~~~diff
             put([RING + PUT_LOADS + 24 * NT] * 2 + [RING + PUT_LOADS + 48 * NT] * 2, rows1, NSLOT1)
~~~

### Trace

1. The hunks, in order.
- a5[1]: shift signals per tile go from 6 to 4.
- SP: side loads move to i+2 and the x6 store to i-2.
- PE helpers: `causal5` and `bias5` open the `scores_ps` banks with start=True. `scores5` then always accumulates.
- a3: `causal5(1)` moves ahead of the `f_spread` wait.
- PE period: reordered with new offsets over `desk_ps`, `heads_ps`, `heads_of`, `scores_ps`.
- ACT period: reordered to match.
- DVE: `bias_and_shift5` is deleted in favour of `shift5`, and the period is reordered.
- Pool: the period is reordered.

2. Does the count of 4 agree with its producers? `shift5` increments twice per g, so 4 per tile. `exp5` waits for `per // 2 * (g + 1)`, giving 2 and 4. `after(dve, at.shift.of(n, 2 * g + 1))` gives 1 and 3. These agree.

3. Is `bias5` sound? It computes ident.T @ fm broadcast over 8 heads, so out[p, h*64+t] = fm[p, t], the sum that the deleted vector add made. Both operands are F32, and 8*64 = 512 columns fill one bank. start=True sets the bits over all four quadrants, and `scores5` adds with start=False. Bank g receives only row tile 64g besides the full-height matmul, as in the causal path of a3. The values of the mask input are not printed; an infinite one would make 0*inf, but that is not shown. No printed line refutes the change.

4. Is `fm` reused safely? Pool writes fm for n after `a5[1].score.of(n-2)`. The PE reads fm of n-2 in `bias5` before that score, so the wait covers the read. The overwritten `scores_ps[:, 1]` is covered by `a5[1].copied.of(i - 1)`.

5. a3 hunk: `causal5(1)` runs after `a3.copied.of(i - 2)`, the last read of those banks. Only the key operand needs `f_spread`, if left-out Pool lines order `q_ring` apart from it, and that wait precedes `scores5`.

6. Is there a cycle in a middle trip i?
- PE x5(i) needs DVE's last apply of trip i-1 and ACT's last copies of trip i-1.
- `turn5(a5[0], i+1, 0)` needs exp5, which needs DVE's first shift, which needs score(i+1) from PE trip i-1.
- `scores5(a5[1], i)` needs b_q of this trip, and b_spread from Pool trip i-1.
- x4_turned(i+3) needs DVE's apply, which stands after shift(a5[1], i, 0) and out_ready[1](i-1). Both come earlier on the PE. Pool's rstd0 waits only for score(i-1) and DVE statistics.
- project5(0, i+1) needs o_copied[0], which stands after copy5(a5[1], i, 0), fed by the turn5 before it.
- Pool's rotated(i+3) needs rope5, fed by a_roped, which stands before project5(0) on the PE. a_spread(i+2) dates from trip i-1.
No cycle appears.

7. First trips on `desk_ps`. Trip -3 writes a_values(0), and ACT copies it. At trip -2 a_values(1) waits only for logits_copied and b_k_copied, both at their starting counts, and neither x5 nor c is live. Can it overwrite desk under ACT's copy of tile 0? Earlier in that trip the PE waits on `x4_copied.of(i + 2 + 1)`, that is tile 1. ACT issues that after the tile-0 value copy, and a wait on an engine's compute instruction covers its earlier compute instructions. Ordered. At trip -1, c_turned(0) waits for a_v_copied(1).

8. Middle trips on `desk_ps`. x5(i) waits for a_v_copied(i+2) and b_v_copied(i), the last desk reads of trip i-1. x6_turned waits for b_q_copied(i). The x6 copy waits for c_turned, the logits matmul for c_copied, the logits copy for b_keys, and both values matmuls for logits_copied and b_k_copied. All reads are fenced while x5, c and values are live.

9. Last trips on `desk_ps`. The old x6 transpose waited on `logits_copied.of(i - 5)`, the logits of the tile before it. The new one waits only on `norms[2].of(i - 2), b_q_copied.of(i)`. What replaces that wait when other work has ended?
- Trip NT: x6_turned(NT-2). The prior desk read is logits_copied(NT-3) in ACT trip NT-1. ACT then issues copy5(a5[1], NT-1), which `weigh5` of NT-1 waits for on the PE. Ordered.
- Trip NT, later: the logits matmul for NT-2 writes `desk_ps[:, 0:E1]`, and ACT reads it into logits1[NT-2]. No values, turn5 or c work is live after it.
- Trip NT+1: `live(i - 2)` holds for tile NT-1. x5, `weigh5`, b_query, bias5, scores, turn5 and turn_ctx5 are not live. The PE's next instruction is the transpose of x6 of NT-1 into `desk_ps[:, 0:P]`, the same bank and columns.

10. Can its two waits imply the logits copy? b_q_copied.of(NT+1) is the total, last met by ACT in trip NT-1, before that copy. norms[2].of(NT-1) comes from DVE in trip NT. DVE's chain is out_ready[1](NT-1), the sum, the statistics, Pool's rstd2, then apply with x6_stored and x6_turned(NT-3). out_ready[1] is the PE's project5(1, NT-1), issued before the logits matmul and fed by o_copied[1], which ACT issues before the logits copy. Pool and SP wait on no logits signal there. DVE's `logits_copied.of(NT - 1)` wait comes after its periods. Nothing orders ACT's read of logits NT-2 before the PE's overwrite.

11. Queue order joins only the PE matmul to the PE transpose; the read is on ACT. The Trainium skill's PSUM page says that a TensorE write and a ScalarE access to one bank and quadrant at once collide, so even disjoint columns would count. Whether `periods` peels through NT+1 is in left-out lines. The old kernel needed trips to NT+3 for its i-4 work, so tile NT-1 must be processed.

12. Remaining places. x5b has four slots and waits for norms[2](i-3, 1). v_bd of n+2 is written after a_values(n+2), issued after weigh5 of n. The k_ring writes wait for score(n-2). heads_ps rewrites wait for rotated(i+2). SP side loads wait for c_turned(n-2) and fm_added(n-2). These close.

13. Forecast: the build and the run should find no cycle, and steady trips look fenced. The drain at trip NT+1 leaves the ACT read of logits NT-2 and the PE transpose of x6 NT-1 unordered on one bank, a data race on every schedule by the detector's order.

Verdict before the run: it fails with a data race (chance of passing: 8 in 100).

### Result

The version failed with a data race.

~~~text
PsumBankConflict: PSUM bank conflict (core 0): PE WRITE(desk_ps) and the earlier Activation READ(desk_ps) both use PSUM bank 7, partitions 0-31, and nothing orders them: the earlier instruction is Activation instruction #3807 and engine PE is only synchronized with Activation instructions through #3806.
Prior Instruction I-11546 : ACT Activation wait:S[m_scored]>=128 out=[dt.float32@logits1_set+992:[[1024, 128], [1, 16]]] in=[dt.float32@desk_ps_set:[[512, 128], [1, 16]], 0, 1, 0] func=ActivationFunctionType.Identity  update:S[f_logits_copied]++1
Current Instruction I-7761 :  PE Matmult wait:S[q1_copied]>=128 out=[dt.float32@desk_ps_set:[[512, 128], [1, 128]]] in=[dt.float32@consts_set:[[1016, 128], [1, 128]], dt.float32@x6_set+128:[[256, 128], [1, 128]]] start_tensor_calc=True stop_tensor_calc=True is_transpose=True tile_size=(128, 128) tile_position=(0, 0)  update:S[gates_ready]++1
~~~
-------------------------
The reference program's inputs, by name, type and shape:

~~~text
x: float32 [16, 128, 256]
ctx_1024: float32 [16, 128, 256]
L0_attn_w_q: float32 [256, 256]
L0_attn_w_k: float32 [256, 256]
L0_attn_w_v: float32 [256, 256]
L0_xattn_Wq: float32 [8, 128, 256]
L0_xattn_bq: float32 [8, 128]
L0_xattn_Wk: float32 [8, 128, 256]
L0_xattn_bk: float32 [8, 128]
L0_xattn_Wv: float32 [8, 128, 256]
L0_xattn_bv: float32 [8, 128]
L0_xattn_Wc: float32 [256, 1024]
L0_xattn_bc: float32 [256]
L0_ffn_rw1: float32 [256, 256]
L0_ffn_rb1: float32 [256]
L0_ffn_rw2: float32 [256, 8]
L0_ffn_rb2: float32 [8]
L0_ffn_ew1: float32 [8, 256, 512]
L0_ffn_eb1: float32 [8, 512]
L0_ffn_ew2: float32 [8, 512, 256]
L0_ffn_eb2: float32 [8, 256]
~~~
-------------------------
### [Task details]
Copy every line above that holds the word "writes".

### [Response to the task]
4. Is `fm` reused safely? Pool writes fm for n after `a5[1].score.of(n-2)`. The PE reads fm of n-2 in `bias5` before that score, so the wait covers the read. The overwritten `scores_ps[:, 1]` is covered by `a5[1].copied.of(i - 1)`.
7. First trips on `desk_ps`. Trip -3 writes a_values(0), and ACT copies it. At trip -2 a_values(1) waits only for logits_copied and b_k_copied, both at their starting counts, and neither x5 nor c is live. Can it overwrite desk under ACT's copy of tile 0? Earlier in that trip the PE waits on `x4_copied.of(i + 2 + 1)`, that is tile 1. ACT issues that after the tile-0 value copy, and a wait on an engine's compute instruction covers its earlier compute instructions. Ordered. At trip -1, c_turned(0) waits for a_v_copied(1).
- Trip NT, later: the logits matmul for NT-2 writes `desk_ps[:, 0:E1]`, and ACT reads it into logits1[NT-2]. No values, turn5 or c work is live after it.
12. Remaining places. x5b has four slots and waits for norms[2](i-3, 1). v_bd of n+2 is written after a_values(n+2), issued after weigh5 of n. The k_ring writes wait for score(n-2). heads_ps rewrites wait for rotated(i+2). SP side loads wait for c_turned(n-2) and fm_added(n-2). These close.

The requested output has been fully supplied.